5 Questions with Alexander Monea, Author of The Digital Closet

Apr 19, 2022

author photo of alexander monea

Dr. Alexander Monea is an Assistant Professor serving jointly in George Mason’s English Department and Cultural Studies Department. He researches the history and cultural impacts of computers and digital media. He is also an Ethics, Equity, and Trust Area Editor for Data & Policy. He received his PhD in Communication, Rhetoric, & Digital Media from North Carolina State University. His newest book is The Digital Closet: How the Internet Became Straight published by MIT Press.

He will be discussing The Digital Closet in our City Lights LIVE! virtual event series on Wednesday, April 20th, 2022!


Where are you writing to us from?

I’m writing to you from Washington, D.C.

What has been most important for you, personally/artistically/habitually, during the pandemic?

I think the most important thing for me has been those fleeting moments of social connection, rendered all the more visible and important by their difficulty under COVID. The best academic books are written collectively even if only one person puts their name on the cover, drawing on the combined expertise of a network of people. That was certainly the case when I was writing.

Which writers, artists, and others influence your work in general, and this book, specifically?

This book synthesizes a wide range of ongoing discussions, and thus is indebted to many people in many different discourses. When it came to feminism, I drew heavily on Sarah Banet-Weiser’s work on postfeminism, Sarah Sharma’s work on feminist media studies, and Kate Manne’s work on misogyny. In terms of queer theory, I was really influenced by Jane Ward’s latest book The Tragedy of Heterosexuality and more canonical work like Gayle Rubin’s and Audre Lorde’s. In terms of content moderation and online censorship, I couldn’t have written this without the work of scholars like Tarleton Gillespie, Sarah T. Roberts, Safiya Noble, and many, many others.

What books are you reading right now and would you recommend any to others? 

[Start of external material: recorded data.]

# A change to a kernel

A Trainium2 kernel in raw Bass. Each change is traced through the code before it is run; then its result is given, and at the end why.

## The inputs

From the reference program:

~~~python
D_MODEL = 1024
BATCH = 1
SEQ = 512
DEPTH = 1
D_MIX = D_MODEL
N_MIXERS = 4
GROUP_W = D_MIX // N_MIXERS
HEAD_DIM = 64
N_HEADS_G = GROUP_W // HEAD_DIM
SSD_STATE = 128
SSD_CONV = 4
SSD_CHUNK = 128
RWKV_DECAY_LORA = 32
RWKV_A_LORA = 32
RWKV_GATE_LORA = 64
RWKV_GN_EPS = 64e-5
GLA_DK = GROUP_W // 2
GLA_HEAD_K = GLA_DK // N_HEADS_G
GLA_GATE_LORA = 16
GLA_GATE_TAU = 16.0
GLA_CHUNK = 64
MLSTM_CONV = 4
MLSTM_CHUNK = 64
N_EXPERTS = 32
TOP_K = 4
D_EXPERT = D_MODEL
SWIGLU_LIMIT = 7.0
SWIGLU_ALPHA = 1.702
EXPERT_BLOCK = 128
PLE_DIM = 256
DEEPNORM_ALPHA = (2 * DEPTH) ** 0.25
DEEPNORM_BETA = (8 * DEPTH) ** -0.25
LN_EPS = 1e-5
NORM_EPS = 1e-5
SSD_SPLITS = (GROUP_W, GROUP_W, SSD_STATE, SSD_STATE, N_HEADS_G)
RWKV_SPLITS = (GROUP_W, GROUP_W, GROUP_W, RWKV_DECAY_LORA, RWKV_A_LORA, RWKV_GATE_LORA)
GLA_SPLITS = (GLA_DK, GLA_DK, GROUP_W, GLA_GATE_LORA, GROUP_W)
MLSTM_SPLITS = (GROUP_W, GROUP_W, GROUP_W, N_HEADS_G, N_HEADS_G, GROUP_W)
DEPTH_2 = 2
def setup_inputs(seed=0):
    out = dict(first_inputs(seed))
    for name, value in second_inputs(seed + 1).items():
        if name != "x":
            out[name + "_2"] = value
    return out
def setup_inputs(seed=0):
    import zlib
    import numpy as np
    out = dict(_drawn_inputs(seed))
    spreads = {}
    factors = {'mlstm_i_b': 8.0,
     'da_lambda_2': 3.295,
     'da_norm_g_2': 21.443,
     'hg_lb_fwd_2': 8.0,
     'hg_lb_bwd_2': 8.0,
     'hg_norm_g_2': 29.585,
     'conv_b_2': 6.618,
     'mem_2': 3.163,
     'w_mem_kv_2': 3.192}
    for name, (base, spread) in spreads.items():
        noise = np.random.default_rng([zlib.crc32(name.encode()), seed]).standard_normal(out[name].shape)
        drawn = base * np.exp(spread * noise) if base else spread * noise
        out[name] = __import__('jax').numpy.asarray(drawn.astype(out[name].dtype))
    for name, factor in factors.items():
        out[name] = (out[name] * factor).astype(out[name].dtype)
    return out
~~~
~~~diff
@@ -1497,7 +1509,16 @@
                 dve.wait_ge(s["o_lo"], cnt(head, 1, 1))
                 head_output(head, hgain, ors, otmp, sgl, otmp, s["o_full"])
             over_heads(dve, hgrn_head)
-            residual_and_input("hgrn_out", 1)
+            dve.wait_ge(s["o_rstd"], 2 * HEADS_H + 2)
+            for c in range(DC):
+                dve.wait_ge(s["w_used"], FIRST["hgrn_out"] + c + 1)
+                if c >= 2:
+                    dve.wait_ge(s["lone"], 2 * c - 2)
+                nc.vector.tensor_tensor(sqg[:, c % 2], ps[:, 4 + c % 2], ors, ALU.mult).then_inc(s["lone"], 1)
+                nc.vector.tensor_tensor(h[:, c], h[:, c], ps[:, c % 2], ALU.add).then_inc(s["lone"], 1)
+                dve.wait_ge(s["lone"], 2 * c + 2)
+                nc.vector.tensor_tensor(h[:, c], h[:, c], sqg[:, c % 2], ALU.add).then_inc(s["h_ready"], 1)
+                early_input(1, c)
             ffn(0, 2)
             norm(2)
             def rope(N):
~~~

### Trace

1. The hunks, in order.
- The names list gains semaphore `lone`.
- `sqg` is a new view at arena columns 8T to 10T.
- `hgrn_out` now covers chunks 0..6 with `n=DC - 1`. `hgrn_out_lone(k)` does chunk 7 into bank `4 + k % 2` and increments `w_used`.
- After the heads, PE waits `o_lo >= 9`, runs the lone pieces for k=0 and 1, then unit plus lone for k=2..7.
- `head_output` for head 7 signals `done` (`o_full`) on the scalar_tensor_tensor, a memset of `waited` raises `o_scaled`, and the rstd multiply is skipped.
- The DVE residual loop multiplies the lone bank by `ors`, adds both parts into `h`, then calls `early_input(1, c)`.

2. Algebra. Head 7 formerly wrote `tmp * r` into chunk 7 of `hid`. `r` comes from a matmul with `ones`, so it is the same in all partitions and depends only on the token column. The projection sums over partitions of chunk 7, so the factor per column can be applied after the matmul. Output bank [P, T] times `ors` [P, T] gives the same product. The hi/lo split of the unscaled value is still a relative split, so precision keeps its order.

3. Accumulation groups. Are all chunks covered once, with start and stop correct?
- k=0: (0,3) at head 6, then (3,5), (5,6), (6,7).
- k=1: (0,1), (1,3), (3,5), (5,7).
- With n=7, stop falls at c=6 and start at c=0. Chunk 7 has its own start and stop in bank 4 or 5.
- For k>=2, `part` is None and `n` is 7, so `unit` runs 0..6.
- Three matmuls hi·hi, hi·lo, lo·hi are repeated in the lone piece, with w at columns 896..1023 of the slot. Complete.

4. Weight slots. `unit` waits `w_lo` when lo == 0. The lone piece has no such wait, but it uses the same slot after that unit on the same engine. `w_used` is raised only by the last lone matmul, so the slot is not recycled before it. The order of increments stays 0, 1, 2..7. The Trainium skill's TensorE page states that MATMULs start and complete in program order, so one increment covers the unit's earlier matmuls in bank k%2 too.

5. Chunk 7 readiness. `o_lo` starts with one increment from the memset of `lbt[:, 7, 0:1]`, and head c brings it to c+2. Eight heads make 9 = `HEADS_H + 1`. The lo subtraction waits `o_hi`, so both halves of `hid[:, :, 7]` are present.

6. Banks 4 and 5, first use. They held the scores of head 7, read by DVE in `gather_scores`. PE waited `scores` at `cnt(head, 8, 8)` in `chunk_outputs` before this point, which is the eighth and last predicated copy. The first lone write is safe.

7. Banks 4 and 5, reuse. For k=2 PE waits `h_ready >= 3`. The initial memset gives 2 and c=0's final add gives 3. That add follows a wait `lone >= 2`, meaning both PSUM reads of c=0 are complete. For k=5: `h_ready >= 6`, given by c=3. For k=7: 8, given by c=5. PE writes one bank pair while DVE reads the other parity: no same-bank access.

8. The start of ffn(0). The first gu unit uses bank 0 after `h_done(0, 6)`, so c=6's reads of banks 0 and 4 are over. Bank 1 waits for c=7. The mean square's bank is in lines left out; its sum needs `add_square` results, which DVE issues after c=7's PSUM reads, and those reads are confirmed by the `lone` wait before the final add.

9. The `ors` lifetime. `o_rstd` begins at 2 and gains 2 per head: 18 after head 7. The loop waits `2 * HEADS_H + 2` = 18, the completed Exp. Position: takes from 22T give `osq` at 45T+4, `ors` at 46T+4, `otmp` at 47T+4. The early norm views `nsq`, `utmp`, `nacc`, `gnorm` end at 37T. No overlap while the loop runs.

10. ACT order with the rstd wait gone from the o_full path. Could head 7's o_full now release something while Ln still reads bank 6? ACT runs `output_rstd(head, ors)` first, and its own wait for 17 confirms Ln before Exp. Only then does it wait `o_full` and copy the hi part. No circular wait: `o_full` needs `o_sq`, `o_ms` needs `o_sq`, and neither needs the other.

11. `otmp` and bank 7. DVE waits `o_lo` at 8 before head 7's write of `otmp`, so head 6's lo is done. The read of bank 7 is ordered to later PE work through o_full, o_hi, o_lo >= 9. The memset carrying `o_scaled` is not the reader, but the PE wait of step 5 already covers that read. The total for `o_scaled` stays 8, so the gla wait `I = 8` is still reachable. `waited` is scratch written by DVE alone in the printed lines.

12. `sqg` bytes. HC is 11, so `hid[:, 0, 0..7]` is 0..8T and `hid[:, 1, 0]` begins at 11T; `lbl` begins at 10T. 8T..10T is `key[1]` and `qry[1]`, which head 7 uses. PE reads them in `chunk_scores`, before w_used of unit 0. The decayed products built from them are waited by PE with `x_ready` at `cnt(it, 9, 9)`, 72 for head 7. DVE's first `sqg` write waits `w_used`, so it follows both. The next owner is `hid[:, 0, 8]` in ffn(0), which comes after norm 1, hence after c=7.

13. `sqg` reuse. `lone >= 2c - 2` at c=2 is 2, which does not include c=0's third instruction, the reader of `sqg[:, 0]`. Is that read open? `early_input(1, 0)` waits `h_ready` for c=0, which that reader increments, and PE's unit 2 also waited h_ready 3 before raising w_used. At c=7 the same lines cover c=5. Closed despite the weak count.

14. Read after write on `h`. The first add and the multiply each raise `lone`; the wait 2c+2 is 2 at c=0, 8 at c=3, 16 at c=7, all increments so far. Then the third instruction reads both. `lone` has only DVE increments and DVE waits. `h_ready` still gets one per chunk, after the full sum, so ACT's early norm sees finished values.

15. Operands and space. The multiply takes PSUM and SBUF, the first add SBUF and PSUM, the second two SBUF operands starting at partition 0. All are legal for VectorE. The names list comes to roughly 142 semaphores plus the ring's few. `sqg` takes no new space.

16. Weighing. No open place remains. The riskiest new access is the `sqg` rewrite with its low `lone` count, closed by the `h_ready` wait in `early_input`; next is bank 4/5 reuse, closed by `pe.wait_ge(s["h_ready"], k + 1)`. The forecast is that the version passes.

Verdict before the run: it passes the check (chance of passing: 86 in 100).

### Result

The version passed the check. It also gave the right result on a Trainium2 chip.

The books I currently have sitting on my desk that I’m working through and would recommend to others are Marisa Duarte’s Network Sovereignty: Building the Internet Across Indian Country, Hatim El-Hibri’s Visions of Beirut: The Urban Life of Media Infrastructure, Jacob Gaboury’s Image Objects: An Archaeology of Computer Graphics, and Emily West’s Buy Now: How Amazon Branded Convenience and Normalized Monopoly.

If you opened a bookstore, where would it be located, what would it be called, and what would your bestseller be?

I’d probably open one in my native Cleveland, maybe call it ‘Guardian Books’ to celebrate the recent and long overdue name change of our baseball team, and my current bestseller would be Brian Jefferson’s Digitize and Punish: Racial Criminalization in the Digital Age.